16 Profitable Home-Based Business Ideas for Retired Seniors over 60


Kentucky Fried Chicken was founded by Harland Sanders at age 62. My advisor in grad school, Bruce Donald, cofounded a protein design software company when he was about 60. The Computing-Tabulating-Recording Company (later to be rebranded as International Business Machines, or IBM) was created by Charles Flint at age 61. The truth is that many amazing businesses from tech startups to fortune 500 companies to small home-based candle making businesses have been founded by entrepreneurs over the age of 60. In this article, we’ll go over 16 examples of home-based businesses you can start in retirement.

1. YouTube channel

You can create a YouTube channel about literally any topic, but business topics, career topics, and software tutorial topics tend to bring in the most ad revenue. However, hobby videos (e.g. knitting, quilting, salt water aquariums, etc) can also be quite profitable.

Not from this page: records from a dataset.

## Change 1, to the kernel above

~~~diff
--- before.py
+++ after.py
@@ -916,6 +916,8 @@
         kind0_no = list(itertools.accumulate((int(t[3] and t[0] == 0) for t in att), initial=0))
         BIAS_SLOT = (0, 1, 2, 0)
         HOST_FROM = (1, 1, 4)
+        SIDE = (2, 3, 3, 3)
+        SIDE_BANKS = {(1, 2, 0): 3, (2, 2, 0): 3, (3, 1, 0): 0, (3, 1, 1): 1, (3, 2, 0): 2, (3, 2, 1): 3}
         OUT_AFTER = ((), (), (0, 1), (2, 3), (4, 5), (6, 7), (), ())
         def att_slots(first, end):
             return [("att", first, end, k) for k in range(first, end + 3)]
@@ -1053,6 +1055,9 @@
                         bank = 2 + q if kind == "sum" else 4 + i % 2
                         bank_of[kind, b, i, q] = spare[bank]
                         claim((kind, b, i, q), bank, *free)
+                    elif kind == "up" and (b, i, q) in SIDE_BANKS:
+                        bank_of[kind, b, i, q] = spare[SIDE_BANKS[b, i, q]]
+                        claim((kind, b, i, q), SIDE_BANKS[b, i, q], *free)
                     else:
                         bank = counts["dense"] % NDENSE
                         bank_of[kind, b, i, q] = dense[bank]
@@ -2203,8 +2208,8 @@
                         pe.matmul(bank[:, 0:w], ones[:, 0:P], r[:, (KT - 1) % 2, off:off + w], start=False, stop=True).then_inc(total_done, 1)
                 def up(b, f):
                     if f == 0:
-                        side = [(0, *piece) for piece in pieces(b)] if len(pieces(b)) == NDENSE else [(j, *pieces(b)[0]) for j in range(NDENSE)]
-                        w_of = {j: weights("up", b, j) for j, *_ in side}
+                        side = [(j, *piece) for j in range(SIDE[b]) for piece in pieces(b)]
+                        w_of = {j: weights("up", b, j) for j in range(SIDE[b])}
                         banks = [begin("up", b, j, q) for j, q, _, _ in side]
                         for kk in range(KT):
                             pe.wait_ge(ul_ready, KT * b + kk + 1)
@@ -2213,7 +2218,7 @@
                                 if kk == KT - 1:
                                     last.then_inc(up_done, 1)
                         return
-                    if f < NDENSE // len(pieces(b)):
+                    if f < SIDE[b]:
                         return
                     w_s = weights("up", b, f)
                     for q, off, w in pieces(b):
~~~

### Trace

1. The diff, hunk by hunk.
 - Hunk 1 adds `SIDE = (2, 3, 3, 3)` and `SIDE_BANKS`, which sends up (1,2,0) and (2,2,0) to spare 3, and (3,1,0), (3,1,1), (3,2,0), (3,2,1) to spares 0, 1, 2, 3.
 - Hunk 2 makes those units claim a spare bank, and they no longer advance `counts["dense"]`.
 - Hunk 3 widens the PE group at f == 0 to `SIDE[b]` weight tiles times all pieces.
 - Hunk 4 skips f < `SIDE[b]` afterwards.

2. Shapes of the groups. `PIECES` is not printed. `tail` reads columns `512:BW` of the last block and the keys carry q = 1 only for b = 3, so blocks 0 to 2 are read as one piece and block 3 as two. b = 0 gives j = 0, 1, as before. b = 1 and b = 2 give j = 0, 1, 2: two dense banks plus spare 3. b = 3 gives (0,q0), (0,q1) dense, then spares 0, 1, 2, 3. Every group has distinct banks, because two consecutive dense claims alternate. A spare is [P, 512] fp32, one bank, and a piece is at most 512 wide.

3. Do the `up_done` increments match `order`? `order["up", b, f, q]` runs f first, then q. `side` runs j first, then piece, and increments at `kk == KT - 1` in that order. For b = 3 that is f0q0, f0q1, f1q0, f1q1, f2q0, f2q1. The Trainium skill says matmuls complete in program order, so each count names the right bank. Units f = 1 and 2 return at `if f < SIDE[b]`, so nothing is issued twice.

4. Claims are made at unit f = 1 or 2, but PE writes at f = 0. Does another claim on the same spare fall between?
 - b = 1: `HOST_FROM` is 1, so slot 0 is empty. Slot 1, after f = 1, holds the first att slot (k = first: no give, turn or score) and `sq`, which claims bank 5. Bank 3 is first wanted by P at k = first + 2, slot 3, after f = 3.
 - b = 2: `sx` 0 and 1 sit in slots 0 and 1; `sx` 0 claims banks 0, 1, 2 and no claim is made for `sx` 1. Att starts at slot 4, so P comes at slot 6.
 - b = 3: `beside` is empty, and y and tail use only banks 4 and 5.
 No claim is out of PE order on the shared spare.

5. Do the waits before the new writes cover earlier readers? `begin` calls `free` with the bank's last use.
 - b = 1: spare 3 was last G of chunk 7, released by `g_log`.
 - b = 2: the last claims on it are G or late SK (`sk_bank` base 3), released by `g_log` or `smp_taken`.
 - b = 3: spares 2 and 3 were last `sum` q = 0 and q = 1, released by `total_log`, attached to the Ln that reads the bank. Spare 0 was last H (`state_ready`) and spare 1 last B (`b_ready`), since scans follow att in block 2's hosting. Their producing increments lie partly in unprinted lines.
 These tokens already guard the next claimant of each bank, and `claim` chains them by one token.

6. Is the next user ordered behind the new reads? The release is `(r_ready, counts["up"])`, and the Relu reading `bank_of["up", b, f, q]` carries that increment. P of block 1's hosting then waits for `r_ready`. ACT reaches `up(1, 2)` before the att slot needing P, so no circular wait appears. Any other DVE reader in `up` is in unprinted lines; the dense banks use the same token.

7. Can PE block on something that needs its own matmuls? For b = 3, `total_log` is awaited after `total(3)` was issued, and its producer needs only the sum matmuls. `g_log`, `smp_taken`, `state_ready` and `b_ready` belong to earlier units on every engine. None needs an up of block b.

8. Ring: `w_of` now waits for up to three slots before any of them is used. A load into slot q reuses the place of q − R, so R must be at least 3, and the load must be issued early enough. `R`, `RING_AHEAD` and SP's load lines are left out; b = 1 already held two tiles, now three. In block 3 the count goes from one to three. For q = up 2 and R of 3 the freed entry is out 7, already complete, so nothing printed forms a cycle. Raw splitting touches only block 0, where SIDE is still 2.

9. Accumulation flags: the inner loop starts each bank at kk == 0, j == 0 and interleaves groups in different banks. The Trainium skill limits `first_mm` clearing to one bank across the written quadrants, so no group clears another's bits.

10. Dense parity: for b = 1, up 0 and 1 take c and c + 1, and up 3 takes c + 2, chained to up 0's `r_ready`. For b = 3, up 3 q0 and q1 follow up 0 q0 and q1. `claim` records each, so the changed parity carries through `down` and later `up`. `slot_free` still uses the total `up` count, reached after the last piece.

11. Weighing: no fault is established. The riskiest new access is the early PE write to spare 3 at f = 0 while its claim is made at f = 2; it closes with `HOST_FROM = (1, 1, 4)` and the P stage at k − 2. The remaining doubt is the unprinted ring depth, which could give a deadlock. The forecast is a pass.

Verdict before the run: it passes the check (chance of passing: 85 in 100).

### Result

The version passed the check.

One idea you may be uniquely suited for is creating videos about your day to day activities and life in retirement, but do it in a way that is focused on educating younger and middle aged adults about what to expect (health, money, and family-wise) in retirement.

2. Blog

Like YouTube channels, blogs can be created about any topic and for any audience. You can easily monetize blogs with ads and affiliate links.

3. Consulting

You already worked an entire career before retirement, which means you likely have some type of skill or experience that people would pay for. Here are some examples:

  • If you were a firefighter, companies that sell fire protective equipment to fire departments may pay you to advise them on how fire departments make decisions so that they can sell more products. They may also pay you to make introductions for them to people in nearby fire departments.
  • If you were a police officer, companies that make security systems may pay you for consulting work.
  • If you were a nurse or doctor, companies that make medical software might pay you as a consultant.
  • If you worked as a manager in a manufacturing plant, companies that make manufacturing equipment may pay you for consulting work. Or startups that are competing with your old employer may pay you to consult for them.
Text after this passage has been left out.